From the listing below, set down exactly the lines between the one holding "if 0 <= g + 1" and the one holding "if c == 1 and", inclusive. No other line is wanted.

*** Opening of AVAILABLE DATA ***

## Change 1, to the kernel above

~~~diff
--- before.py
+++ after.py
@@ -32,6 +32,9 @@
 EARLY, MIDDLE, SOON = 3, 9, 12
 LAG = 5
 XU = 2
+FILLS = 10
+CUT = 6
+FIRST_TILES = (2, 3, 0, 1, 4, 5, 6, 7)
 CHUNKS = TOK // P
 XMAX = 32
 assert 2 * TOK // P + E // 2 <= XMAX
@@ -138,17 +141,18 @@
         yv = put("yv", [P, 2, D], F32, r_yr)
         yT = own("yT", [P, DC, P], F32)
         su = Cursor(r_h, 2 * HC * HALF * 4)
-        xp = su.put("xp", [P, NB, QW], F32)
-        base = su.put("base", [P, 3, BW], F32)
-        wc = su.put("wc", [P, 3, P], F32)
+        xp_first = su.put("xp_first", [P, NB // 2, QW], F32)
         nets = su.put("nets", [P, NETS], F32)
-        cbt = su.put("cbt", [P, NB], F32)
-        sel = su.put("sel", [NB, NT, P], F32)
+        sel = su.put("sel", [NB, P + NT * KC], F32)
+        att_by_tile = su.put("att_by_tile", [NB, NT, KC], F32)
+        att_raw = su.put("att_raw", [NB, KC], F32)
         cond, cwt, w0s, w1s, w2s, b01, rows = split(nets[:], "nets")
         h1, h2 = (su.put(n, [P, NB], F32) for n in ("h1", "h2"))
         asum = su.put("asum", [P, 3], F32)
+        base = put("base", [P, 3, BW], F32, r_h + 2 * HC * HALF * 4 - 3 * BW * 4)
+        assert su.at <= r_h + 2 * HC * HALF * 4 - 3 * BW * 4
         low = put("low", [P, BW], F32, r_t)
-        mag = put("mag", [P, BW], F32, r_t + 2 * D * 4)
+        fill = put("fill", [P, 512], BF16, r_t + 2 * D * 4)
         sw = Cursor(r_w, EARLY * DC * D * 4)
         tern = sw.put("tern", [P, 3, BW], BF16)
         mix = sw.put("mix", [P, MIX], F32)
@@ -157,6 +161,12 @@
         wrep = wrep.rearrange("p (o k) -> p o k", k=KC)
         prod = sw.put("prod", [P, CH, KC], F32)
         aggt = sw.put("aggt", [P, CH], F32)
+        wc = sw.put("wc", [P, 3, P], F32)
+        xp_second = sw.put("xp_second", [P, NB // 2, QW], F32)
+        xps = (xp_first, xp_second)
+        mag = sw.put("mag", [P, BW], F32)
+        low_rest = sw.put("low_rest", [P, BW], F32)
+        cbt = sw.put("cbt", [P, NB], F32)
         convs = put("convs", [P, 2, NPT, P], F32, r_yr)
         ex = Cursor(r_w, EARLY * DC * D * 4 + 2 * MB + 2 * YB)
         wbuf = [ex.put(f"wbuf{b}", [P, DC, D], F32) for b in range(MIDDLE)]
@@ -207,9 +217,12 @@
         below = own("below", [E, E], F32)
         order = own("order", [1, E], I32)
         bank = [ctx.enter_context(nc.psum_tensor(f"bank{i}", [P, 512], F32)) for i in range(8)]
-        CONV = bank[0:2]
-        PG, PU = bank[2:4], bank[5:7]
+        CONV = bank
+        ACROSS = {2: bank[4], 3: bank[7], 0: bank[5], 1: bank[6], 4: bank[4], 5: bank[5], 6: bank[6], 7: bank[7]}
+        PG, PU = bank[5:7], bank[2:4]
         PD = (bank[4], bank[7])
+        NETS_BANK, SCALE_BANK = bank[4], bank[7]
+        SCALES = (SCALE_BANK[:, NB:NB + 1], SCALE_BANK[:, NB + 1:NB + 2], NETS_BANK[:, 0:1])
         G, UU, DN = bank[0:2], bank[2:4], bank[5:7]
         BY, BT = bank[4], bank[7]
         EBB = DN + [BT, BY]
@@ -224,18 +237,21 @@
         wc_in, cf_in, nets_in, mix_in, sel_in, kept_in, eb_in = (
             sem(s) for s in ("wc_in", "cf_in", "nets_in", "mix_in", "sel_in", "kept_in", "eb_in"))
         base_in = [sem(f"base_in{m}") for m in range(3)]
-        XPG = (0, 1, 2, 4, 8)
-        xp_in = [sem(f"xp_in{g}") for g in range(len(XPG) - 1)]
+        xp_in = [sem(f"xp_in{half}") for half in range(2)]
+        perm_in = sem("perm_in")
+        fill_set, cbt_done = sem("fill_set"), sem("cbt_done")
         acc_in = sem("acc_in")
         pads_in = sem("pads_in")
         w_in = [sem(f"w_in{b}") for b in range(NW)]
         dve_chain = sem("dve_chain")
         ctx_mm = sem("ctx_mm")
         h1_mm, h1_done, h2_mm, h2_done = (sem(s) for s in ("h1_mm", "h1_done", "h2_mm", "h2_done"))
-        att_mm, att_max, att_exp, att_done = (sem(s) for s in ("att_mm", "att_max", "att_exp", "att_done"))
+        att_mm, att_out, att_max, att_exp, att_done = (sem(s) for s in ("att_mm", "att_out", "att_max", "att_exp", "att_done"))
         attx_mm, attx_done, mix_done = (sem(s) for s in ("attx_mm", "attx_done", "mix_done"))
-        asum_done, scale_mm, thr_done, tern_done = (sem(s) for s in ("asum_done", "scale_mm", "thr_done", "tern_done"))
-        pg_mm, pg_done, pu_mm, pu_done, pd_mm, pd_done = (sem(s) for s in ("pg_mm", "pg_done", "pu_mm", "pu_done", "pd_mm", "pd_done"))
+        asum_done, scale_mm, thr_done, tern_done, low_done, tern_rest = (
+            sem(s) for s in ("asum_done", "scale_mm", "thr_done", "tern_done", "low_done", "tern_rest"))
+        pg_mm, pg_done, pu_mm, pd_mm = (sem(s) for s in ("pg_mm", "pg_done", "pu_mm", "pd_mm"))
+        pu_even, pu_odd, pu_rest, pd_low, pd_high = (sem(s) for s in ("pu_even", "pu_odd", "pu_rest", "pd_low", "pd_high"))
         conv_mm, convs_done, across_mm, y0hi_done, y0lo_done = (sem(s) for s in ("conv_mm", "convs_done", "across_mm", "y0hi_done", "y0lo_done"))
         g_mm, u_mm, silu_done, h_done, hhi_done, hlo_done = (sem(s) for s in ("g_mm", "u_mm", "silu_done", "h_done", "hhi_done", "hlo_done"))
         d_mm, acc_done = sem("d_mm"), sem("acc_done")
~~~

*** Close of AVAILABLE DATA ***
*** Opening of AVAILABLE DATA ***

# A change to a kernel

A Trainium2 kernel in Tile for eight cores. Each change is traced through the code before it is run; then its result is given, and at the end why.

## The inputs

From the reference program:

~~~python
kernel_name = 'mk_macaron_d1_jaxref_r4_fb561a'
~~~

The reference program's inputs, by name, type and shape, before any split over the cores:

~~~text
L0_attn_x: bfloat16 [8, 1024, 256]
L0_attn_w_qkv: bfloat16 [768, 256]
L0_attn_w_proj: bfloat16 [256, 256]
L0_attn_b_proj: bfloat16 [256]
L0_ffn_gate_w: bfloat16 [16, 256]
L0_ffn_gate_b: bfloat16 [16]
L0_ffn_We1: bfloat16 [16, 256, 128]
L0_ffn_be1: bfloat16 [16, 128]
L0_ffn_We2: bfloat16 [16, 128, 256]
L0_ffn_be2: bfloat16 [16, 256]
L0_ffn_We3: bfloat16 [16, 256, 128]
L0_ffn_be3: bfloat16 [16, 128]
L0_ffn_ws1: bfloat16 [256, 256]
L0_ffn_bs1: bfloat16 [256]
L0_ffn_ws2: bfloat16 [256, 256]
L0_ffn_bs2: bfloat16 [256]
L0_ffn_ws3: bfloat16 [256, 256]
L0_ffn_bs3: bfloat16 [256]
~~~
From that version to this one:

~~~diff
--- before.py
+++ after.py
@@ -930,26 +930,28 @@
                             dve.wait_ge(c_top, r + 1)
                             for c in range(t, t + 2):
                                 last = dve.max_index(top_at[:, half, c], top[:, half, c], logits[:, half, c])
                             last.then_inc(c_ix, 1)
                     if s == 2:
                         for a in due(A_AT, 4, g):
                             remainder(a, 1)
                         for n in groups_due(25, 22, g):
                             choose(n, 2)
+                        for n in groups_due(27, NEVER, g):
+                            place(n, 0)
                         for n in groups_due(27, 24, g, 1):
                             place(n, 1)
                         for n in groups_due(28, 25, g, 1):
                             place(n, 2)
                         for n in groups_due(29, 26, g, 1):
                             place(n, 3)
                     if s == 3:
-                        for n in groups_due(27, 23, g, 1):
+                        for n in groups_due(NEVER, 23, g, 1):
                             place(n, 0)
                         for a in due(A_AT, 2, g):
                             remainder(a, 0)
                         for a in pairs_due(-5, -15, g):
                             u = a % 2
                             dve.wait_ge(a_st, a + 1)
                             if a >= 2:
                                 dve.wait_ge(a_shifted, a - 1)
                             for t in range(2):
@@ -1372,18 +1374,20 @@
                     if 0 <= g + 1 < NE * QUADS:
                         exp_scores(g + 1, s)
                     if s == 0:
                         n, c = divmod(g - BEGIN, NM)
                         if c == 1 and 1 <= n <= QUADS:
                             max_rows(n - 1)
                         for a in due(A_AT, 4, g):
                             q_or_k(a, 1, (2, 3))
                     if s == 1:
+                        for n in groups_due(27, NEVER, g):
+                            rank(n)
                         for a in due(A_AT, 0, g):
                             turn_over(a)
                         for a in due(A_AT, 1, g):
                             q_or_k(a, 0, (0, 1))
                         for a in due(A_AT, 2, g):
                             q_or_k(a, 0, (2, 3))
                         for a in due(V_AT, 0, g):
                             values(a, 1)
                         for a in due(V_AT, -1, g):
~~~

*** Close of AVAILABLE DATA ***

**COMPLETED TASK**
                     if 0 <= g + 1 < NE * QUADS:
                         exp_scores(g + 1, s)
                     if s == 0:
                         n, c = divmod(g - BEGIN, NM)
                         if c == 1 and 1 <= n <= QUADS:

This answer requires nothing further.